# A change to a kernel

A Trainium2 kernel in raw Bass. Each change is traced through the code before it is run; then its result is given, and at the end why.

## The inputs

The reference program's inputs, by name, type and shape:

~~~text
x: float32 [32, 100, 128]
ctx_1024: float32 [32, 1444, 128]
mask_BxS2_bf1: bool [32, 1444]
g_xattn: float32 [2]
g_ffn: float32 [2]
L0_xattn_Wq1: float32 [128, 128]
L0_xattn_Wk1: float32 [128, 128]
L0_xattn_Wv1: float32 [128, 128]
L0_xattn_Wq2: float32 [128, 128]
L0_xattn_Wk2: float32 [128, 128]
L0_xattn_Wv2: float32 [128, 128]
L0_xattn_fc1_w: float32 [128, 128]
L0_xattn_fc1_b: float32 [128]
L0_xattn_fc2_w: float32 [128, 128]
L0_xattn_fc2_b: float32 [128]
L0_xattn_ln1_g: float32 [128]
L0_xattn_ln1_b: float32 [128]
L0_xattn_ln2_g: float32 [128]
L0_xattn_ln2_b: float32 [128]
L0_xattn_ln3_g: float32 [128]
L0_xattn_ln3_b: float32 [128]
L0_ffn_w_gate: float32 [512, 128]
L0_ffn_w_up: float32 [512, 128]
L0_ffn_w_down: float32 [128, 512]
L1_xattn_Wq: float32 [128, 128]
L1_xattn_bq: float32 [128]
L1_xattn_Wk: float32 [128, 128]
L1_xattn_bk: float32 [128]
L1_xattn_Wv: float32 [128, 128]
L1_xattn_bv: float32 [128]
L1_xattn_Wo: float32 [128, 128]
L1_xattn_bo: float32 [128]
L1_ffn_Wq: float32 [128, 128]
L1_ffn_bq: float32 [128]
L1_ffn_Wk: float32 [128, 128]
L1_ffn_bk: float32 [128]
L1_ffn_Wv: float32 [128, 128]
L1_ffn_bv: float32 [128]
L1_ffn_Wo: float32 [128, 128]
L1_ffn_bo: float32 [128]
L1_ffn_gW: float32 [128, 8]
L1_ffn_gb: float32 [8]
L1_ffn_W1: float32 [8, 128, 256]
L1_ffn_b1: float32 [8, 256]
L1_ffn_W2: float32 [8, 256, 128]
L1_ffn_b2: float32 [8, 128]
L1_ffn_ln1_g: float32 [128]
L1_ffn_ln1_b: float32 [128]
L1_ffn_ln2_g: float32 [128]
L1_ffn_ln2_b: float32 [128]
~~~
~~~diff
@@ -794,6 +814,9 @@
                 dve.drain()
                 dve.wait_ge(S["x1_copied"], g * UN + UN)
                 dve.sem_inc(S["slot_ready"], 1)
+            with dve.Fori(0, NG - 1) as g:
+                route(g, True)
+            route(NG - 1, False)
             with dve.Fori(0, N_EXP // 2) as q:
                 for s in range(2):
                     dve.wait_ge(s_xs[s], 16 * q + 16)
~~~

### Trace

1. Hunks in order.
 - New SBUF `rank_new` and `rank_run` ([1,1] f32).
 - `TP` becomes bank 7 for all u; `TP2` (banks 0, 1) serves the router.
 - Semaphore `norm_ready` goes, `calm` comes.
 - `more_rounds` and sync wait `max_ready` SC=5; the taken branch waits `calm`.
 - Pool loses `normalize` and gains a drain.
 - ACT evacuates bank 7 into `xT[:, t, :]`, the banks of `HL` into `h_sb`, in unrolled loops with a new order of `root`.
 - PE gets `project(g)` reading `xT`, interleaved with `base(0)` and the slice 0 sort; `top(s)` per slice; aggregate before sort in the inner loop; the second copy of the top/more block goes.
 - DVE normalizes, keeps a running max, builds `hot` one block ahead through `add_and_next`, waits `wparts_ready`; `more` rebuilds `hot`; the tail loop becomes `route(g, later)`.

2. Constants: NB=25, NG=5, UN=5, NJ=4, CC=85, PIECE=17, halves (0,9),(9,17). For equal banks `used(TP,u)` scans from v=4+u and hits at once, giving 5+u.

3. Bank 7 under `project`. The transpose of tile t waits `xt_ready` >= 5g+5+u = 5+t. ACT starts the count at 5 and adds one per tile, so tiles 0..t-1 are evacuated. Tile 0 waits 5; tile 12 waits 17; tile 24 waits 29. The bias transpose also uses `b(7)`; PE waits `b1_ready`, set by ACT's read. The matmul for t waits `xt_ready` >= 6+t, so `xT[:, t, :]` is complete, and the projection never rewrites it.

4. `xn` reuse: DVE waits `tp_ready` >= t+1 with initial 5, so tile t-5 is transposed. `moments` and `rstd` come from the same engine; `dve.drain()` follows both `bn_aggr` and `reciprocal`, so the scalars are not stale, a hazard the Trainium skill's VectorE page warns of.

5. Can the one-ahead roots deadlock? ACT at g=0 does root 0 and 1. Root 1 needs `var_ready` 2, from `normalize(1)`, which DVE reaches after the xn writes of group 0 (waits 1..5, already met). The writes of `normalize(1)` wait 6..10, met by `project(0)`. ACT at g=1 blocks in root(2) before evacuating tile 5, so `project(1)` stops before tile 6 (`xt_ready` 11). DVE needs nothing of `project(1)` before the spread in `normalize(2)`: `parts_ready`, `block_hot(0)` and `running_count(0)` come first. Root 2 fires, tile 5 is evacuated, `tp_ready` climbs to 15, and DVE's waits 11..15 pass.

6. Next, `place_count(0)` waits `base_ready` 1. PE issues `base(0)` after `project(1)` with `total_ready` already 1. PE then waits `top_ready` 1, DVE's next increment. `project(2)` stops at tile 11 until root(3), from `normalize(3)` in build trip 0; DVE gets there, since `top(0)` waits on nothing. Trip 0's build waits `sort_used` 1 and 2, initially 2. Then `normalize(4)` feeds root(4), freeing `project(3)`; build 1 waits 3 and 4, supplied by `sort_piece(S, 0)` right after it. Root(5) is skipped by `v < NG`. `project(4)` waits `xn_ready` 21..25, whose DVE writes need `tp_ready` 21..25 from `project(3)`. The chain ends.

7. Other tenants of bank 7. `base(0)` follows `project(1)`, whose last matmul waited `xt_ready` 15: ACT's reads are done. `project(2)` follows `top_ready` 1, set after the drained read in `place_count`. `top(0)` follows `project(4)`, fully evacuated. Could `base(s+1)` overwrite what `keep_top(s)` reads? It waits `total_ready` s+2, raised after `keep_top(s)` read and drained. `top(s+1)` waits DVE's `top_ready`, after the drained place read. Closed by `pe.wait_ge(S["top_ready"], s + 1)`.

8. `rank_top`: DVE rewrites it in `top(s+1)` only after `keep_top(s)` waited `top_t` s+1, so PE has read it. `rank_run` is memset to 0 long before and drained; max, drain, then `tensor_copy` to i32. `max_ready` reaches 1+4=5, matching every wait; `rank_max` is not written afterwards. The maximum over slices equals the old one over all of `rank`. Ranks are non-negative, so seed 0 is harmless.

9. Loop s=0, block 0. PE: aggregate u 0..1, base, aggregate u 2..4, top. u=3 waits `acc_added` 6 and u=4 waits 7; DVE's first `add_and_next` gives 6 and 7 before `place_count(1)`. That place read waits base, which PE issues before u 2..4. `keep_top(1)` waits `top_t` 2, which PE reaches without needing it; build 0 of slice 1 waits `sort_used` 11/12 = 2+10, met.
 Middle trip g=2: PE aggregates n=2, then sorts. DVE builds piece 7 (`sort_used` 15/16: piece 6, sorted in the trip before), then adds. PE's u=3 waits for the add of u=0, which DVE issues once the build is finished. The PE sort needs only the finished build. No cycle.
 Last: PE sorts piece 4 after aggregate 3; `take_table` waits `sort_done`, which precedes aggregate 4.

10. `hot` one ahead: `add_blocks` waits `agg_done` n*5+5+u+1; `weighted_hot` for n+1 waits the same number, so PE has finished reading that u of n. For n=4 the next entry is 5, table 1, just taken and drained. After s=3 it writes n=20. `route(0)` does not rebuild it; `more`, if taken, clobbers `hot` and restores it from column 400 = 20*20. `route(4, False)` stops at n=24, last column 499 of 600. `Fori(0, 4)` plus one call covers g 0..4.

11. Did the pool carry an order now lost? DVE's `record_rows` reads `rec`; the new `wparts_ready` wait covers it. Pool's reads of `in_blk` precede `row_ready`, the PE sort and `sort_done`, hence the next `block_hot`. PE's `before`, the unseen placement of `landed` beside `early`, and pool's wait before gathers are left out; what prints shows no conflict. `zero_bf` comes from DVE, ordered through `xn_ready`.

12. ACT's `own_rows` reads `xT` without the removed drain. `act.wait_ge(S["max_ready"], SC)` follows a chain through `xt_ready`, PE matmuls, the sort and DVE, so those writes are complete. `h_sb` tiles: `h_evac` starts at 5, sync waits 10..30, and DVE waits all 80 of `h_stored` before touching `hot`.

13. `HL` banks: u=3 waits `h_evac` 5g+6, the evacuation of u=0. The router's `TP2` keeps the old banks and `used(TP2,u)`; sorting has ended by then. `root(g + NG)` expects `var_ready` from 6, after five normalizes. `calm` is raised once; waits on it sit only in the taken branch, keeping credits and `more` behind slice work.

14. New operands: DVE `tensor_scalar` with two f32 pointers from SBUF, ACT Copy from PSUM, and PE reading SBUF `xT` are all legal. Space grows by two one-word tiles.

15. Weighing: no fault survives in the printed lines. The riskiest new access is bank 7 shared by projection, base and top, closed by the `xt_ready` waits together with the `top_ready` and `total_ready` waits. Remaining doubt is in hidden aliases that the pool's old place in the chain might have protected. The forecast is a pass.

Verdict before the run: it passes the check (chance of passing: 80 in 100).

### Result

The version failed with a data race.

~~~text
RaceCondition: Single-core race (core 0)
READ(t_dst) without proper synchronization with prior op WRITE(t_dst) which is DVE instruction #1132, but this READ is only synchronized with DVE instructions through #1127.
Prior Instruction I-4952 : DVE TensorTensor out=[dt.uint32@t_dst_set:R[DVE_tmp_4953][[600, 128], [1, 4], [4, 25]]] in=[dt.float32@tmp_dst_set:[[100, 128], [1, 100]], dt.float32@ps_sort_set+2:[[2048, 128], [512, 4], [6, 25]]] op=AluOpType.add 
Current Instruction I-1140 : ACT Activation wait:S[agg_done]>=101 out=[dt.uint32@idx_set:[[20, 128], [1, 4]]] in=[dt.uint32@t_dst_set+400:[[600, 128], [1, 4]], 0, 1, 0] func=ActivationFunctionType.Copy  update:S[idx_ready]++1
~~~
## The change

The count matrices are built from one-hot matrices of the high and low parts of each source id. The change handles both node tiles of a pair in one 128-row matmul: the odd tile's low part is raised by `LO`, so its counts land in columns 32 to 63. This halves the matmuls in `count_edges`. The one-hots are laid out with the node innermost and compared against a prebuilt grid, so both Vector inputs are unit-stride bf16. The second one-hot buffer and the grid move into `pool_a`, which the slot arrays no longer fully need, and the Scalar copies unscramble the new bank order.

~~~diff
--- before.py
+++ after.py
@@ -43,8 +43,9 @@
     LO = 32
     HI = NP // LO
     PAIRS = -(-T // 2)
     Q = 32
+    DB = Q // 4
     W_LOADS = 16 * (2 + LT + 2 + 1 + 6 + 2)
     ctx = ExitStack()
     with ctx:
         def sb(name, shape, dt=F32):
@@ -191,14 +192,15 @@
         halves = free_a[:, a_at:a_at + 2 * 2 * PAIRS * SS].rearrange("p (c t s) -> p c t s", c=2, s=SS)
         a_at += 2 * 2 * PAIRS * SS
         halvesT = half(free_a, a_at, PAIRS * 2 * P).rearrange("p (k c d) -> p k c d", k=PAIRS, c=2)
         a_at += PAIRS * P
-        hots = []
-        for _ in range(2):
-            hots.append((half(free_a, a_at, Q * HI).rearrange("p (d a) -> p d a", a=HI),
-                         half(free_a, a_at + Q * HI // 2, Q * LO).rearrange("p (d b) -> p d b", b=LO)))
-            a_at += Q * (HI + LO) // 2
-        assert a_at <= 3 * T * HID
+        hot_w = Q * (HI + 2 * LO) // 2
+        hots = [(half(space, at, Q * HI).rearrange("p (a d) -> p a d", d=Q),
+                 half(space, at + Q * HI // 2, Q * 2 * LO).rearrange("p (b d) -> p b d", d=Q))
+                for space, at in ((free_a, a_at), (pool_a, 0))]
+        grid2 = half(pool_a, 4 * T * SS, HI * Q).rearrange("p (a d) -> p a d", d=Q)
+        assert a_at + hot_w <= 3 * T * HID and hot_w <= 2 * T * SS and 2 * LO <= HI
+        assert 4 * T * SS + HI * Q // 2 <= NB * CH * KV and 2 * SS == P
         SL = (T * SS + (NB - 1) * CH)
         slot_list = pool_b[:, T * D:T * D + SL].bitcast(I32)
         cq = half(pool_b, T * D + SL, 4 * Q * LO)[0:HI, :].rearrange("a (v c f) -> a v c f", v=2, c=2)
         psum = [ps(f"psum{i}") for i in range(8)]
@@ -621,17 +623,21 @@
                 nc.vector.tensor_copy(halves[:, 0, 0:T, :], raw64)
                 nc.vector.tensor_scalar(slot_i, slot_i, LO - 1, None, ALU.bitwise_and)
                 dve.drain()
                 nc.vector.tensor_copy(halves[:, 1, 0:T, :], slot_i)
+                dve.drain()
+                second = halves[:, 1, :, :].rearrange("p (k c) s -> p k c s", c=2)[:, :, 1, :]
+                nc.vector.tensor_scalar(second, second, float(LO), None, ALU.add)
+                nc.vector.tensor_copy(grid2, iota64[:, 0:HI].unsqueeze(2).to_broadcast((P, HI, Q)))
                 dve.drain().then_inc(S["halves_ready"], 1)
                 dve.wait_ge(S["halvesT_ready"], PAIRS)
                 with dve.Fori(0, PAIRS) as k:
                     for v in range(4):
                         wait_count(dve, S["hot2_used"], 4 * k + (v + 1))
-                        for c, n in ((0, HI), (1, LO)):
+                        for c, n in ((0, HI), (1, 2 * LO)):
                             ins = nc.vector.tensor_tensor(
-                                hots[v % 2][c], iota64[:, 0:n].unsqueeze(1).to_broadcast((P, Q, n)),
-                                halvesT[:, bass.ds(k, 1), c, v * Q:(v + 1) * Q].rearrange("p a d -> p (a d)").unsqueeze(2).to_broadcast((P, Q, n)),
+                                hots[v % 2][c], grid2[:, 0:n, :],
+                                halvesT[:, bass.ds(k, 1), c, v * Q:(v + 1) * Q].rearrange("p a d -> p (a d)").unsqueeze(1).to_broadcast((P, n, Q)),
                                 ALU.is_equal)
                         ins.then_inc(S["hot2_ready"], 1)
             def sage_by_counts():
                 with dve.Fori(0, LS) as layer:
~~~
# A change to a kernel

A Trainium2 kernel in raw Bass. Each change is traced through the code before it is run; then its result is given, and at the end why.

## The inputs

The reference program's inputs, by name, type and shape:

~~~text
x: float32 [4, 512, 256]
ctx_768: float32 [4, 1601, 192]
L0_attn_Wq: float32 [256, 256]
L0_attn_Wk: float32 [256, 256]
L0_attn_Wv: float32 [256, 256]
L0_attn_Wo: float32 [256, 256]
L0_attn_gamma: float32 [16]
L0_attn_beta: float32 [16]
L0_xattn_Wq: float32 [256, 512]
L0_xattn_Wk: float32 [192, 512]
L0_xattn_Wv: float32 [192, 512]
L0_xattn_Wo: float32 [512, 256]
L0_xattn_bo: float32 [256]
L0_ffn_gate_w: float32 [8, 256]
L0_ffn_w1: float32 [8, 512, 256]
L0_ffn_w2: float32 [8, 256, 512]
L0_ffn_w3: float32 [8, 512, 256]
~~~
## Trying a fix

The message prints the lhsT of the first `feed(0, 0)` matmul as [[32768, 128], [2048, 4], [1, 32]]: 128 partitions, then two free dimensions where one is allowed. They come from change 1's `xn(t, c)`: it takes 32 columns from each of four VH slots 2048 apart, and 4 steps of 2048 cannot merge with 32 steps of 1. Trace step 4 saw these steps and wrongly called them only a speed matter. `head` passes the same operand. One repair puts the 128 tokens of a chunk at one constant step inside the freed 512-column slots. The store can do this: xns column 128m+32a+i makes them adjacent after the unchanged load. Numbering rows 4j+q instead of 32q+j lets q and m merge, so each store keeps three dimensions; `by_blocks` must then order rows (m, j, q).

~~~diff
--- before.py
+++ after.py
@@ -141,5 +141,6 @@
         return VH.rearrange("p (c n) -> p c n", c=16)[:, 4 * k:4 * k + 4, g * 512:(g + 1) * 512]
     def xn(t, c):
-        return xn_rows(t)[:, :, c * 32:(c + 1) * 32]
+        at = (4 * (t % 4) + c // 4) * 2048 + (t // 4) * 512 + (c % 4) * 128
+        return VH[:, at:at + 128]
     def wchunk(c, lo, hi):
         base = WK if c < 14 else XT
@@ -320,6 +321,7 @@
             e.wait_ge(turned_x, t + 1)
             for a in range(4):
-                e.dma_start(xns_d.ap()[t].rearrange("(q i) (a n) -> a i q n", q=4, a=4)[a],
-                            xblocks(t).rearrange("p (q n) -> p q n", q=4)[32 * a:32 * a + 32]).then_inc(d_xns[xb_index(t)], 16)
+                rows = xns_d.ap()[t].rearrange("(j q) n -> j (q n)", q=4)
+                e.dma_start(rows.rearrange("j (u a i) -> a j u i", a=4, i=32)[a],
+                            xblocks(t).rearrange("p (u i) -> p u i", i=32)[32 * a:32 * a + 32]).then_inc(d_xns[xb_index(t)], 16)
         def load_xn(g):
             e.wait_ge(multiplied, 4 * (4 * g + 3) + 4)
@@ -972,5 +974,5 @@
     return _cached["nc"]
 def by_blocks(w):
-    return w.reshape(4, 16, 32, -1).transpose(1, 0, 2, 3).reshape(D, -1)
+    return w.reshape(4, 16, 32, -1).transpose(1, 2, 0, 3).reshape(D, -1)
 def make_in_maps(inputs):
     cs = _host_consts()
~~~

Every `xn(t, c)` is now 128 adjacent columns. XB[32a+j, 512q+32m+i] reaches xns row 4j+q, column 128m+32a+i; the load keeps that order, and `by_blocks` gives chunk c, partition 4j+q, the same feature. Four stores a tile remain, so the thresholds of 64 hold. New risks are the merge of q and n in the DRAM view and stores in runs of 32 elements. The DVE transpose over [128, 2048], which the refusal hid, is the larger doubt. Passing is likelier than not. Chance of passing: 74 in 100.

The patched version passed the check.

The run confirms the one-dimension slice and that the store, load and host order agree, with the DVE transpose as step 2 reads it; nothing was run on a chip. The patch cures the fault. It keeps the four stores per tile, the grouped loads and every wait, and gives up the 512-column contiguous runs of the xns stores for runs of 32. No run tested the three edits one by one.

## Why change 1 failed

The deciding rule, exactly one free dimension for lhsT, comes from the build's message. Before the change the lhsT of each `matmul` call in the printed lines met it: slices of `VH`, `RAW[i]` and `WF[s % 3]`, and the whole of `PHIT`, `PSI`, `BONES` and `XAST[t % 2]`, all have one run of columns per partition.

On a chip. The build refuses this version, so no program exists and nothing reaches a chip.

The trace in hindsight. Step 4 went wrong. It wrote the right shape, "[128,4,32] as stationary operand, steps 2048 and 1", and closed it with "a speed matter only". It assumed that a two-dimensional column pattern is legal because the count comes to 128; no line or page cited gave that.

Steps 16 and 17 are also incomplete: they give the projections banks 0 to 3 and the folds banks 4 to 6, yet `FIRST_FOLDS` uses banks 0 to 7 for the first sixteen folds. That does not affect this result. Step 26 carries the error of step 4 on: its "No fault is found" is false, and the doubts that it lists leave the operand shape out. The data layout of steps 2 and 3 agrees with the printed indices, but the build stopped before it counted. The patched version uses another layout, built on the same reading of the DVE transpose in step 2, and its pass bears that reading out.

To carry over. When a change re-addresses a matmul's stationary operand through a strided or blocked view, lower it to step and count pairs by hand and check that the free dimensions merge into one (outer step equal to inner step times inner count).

——

◆ Work item
Where a line contains the word "goes", copy that line from the listing above.

◆ Exercise output
 - Semaphore `norm_ready` goes, `calm` comes.
 - PE gets `project(g)` reading `xT`, interleaved with `base(0)` and the slice 0 sort; `top(s)` per slice; aggregate before sort in the inner loop; the second copy of the top/more block goes.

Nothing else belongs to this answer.